Rivera (‘23) teaches music at a K-8 school in Chicago and manages 11 classes. Currently, she teaches general music, but hopes to branch out by teaching choir, private lessons and organizing ensembles in the future.
During her senior year of college, Rivera filled her schedule with 18 credit hours. Rather than try to balance homework with a part-time job, she took her teaching license test in June, receiving it in July.
Rivera started a day later than the other faculty because her hiring process took longer than expected. Although she said she felt a little behind, she is doing her best and making the most of her time.
One of the biggest challenges Rivera and her coworkers have dealt with has been the language barrier between them and a large portion of their students.
“There’s a large chunk, I would say roughly a fifth of the students in the school only speak Spanish, and it’s not a bilingual school,” Rivera said.
Most teachers in the school do not speak Spanish, and Rivera knows very little. So, they get creative with communication.
Although it is a struggle to learn and teach with the language barrier, Rivera and her fellow teachers are determined to overcome these difficulties.
“We are all teachers because we want to help students learn, and we are going to do our best to do that no matter how long it takes us to figure that out,” Rivera said.
As a young teacher, Rivera feels a little out of place amongst her coworkers, but knows it will pass. With the support of Taylor University and her music education major, she has been able to use tactics she learned at college in her own classroom.
Rivera’s professors at Taylor and her student teaching opportunities have taught her how to adapt to different classroom situations and prepared her to be a well rounded teacher. She may be working through difficulties, but is ready and willing to be the Lord’s hands and feet.
“I will be able to be that light of Christ in my school and be the servant leader that Taylor trained me to be,” Rivera said.
One of Rivera’s favorite things about teaching music is watching the lightbulb of discovery flicker on in each child’s head as they grasp new concepts.
She loves the moment when a child steps out of their shell, engages in the classroom and applies the knowledge that she taught to them.
“They’re all of a sudden taking risks and trying to answer questions that they wouldn’t have been able to answer before, but they’ve learned and they were paying attention,” Rivera said.

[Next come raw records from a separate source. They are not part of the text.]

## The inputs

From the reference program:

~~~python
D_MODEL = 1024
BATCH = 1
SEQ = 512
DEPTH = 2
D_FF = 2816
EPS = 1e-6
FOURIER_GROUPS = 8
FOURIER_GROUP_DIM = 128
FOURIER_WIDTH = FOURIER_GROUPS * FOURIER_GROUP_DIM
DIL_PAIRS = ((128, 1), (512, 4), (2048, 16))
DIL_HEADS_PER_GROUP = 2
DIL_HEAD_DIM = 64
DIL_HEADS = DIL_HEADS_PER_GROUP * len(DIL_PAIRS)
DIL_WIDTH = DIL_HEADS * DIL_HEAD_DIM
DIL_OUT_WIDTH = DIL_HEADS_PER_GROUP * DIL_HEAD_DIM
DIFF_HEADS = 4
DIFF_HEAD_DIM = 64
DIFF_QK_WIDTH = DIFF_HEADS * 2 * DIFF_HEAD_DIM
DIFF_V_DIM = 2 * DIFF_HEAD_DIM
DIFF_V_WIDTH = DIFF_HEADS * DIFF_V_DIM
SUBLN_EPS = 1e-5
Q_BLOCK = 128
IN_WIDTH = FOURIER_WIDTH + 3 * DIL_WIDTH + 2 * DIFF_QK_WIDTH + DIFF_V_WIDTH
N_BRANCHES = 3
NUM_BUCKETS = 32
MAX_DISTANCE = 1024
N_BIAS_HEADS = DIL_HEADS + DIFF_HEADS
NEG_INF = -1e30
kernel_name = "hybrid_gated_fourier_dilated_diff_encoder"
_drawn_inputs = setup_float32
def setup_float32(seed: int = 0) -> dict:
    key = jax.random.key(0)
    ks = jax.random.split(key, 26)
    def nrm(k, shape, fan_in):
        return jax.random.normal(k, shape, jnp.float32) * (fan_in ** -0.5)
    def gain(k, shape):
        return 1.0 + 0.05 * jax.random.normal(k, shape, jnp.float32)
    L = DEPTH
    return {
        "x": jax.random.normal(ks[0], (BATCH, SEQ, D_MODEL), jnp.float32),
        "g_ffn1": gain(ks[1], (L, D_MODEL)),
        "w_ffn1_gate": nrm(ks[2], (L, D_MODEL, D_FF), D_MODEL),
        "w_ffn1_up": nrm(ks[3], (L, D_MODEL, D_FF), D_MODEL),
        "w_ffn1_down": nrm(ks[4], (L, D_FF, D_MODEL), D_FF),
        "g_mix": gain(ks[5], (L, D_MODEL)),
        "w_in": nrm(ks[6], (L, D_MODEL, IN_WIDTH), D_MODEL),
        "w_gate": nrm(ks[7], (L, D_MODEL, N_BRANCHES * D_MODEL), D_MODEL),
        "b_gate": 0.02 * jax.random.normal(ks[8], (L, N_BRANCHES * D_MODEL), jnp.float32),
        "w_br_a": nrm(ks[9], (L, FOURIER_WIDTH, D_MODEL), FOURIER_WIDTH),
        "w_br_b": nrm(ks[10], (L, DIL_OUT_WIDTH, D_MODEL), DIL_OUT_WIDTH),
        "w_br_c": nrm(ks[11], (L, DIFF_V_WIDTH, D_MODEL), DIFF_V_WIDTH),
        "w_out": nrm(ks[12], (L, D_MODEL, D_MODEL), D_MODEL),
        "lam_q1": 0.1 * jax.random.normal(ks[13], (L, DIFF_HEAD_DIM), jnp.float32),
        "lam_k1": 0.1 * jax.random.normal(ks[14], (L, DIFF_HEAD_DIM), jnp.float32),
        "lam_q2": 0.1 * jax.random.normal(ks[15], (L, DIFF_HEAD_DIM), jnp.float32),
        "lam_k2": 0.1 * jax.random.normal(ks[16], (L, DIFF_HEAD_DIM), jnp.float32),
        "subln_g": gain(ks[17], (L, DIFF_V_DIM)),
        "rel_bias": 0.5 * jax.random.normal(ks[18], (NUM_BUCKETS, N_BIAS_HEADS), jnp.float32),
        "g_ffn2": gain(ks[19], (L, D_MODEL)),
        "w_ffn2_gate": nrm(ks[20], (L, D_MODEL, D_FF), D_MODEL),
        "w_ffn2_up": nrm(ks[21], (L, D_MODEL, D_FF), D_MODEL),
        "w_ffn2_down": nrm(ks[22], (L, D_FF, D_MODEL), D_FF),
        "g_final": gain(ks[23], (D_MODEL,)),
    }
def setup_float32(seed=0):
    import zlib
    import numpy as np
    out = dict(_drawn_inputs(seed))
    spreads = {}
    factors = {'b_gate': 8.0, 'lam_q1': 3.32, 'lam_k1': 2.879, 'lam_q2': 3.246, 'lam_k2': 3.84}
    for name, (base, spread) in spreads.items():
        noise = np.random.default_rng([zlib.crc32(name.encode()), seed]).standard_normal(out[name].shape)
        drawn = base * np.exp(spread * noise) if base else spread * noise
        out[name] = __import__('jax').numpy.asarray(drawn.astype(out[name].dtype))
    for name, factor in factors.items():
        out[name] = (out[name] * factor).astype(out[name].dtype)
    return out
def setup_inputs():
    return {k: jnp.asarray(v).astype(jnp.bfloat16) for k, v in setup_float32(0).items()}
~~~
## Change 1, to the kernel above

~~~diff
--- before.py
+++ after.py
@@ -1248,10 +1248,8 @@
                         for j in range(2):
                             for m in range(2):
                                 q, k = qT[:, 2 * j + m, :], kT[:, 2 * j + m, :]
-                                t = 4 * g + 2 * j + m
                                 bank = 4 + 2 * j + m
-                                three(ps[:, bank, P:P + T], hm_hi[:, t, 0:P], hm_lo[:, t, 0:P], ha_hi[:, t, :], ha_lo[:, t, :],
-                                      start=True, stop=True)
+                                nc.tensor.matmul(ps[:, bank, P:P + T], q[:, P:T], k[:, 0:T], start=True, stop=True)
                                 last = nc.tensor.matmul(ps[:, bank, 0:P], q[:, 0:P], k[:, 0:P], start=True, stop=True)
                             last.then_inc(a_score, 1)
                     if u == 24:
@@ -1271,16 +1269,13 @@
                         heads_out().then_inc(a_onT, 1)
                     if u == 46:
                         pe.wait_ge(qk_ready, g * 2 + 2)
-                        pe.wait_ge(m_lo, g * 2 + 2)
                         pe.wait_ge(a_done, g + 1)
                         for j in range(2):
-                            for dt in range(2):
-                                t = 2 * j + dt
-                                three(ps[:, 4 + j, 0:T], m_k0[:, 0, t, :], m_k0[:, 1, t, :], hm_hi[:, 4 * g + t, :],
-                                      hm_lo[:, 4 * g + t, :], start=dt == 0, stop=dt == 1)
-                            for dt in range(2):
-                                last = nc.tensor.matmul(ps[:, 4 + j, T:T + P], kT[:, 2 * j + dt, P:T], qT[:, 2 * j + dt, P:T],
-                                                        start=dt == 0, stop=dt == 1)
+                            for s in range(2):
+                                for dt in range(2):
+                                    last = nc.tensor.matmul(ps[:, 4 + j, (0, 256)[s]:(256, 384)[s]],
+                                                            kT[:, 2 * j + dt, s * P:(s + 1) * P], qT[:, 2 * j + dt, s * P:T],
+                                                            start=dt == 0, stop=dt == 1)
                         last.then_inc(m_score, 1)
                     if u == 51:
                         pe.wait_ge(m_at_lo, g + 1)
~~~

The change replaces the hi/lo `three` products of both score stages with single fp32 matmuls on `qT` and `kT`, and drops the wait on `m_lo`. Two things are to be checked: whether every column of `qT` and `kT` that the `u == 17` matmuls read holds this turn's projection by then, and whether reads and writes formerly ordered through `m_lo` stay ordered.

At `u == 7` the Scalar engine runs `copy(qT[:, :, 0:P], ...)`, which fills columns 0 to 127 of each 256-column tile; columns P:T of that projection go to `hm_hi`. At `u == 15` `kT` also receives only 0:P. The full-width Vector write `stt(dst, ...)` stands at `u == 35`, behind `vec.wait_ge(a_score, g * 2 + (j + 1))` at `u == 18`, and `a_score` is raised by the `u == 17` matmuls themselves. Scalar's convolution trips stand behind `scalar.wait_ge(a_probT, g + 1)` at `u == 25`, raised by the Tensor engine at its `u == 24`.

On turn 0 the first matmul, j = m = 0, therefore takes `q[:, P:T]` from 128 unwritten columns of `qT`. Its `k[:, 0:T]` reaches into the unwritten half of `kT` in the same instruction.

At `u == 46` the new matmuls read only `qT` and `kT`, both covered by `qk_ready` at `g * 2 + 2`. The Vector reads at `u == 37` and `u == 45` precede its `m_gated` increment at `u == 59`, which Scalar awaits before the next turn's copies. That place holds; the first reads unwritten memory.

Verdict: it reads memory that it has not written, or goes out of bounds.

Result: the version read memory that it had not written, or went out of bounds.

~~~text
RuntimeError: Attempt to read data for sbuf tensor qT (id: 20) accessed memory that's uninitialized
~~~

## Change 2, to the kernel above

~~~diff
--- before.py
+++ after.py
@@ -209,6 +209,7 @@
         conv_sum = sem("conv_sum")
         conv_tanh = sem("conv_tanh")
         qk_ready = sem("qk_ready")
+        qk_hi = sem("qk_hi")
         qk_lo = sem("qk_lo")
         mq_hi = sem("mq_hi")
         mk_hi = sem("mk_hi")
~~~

Rivera rewards her students with treats for participating and being willing to voice their thoughts. Rather than feeding them the answers, she lets them challenge themselves. Her students may not grasp the new material right away, but their bravery for trying new things and their readiness to learn deserves a reward, she said.
As Rivera continues to persevere through times of struggle and times of joy, she keeps this in mind: “Blessed be the name of the lord in struggles and sunshine. In the hard things and the good things, God is always there and he is to be praised through it all.”